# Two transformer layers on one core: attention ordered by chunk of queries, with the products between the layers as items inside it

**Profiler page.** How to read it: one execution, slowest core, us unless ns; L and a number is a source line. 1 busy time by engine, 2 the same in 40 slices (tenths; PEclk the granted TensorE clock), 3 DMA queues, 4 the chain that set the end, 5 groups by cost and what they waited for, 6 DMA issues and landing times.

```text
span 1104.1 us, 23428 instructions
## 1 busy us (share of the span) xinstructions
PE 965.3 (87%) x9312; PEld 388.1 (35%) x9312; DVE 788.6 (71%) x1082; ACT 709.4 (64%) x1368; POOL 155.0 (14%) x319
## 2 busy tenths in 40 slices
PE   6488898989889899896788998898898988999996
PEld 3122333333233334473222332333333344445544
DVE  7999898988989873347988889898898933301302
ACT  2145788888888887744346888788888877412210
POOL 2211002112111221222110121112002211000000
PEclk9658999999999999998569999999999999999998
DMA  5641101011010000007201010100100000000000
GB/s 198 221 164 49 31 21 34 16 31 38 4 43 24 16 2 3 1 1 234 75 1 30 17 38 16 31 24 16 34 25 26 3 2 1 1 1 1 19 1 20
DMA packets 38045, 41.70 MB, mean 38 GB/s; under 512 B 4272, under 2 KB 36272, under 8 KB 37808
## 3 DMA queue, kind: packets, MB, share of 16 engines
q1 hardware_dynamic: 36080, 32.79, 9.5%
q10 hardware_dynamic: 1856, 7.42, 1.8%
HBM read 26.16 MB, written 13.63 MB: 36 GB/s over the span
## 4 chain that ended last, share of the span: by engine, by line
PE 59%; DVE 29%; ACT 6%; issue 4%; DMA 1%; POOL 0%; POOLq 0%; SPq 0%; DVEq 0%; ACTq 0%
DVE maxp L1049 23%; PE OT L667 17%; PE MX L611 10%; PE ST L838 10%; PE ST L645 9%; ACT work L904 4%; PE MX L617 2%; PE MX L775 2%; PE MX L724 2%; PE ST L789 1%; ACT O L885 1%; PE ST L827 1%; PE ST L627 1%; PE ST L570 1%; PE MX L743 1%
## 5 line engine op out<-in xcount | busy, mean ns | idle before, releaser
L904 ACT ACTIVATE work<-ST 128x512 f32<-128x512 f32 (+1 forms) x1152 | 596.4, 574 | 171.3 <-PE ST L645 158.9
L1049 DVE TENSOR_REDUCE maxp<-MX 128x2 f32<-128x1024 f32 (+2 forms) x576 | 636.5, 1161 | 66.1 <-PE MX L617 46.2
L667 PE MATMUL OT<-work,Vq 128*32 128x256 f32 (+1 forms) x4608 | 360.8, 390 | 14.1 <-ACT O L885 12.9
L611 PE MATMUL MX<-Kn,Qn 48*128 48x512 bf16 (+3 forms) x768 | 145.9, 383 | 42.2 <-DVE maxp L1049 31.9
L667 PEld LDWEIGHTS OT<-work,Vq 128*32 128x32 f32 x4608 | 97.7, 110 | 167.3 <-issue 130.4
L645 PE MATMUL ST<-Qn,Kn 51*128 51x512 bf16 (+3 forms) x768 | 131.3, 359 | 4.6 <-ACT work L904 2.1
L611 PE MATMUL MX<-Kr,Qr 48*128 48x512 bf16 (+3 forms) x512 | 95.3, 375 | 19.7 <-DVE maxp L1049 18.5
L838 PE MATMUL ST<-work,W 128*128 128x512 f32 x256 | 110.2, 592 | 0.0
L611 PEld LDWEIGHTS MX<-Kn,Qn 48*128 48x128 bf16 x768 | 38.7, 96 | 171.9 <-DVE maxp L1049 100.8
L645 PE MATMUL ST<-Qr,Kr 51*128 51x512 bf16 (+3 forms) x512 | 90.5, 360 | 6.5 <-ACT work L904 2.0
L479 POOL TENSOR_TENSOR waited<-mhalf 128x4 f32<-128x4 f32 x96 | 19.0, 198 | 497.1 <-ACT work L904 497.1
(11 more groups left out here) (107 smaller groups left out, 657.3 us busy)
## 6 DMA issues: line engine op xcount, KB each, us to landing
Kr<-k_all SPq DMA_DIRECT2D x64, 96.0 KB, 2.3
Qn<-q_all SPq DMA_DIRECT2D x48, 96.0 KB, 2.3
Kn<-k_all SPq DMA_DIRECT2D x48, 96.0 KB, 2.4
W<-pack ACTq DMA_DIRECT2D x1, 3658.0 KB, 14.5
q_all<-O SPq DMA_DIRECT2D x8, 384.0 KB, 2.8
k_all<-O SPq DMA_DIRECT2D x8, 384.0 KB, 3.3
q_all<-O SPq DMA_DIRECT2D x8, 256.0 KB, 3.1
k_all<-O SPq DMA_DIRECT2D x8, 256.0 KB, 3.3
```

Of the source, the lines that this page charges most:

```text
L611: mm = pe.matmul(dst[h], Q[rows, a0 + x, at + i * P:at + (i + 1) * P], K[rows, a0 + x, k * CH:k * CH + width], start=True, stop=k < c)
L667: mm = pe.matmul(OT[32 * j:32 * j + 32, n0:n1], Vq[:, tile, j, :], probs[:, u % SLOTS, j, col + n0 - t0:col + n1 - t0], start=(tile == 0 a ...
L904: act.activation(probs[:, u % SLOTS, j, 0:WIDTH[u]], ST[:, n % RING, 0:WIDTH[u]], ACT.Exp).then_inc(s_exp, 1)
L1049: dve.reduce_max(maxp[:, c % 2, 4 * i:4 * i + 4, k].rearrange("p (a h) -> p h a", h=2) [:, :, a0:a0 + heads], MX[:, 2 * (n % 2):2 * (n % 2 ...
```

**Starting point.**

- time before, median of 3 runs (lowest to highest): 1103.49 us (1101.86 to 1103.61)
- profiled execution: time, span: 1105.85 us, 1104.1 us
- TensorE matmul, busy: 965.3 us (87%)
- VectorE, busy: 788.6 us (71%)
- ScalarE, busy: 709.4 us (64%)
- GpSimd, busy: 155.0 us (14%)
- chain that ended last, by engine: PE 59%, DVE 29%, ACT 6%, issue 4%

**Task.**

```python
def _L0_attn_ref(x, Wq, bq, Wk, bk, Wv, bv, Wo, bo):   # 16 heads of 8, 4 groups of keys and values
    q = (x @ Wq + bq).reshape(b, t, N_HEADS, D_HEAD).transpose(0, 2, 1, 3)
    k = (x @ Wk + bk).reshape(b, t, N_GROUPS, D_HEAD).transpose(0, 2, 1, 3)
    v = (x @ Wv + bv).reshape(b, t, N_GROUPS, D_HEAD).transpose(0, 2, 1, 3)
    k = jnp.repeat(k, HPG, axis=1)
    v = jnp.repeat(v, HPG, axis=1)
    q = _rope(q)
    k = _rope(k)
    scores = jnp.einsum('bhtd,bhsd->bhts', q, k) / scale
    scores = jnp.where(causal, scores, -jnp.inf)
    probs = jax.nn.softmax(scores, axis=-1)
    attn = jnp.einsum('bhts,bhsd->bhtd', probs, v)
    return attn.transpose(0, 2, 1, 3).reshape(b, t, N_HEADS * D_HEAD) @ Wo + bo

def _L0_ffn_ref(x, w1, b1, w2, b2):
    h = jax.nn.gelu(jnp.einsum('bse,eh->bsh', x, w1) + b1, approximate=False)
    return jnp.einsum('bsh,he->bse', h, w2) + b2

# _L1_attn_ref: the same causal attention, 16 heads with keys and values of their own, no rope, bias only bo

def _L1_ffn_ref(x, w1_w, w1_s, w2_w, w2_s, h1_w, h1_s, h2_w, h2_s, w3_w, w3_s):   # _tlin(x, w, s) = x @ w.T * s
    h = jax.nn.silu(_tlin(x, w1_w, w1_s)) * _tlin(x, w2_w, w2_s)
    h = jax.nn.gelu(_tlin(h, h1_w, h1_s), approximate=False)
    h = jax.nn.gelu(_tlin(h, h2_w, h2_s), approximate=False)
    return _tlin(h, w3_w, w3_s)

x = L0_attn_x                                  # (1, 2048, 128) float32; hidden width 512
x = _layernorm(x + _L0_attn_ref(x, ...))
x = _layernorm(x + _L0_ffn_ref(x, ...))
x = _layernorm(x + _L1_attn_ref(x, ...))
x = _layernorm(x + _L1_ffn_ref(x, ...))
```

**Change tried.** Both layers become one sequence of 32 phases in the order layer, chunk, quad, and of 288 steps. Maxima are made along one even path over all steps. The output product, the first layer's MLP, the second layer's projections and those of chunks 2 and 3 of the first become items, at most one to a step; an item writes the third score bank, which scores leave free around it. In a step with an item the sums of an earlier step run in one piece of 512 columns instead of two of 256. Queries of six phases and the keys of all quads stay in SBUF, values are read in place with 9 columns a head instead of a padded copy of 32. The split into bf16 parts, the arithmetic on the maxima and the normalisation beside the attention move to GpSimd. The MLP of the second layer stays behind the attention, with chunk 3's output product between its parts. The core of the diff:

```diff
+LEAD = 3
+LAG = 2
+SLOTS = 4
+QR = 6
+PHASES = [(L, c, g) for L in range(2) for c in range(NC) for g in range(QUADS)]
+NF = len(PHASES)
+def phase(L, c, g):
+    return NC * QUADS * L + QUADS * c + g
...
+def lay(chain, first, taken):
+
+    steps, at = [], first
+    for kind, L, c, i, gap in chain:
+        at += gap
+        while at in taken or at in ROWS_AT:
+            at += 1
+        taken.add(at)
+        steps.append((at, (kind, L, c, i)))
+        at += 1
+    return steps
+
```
##########
**What this task involves**. Every line that contains "source" should be copied out of the data.

**Answer space**.
**Profiler page.** How to read it: one execution, slowest core, us unless ns; L and a number is a source line. 1 busy time by engine, 2 the same in 40 slices (tenths; PEclk the granted TensorE clock), 3 DMA queues, 4 the chain that set the end, 5 groups by cost and what they waited for, 6 DMA issues and landing times.
Of the source, the lines that this page charges most:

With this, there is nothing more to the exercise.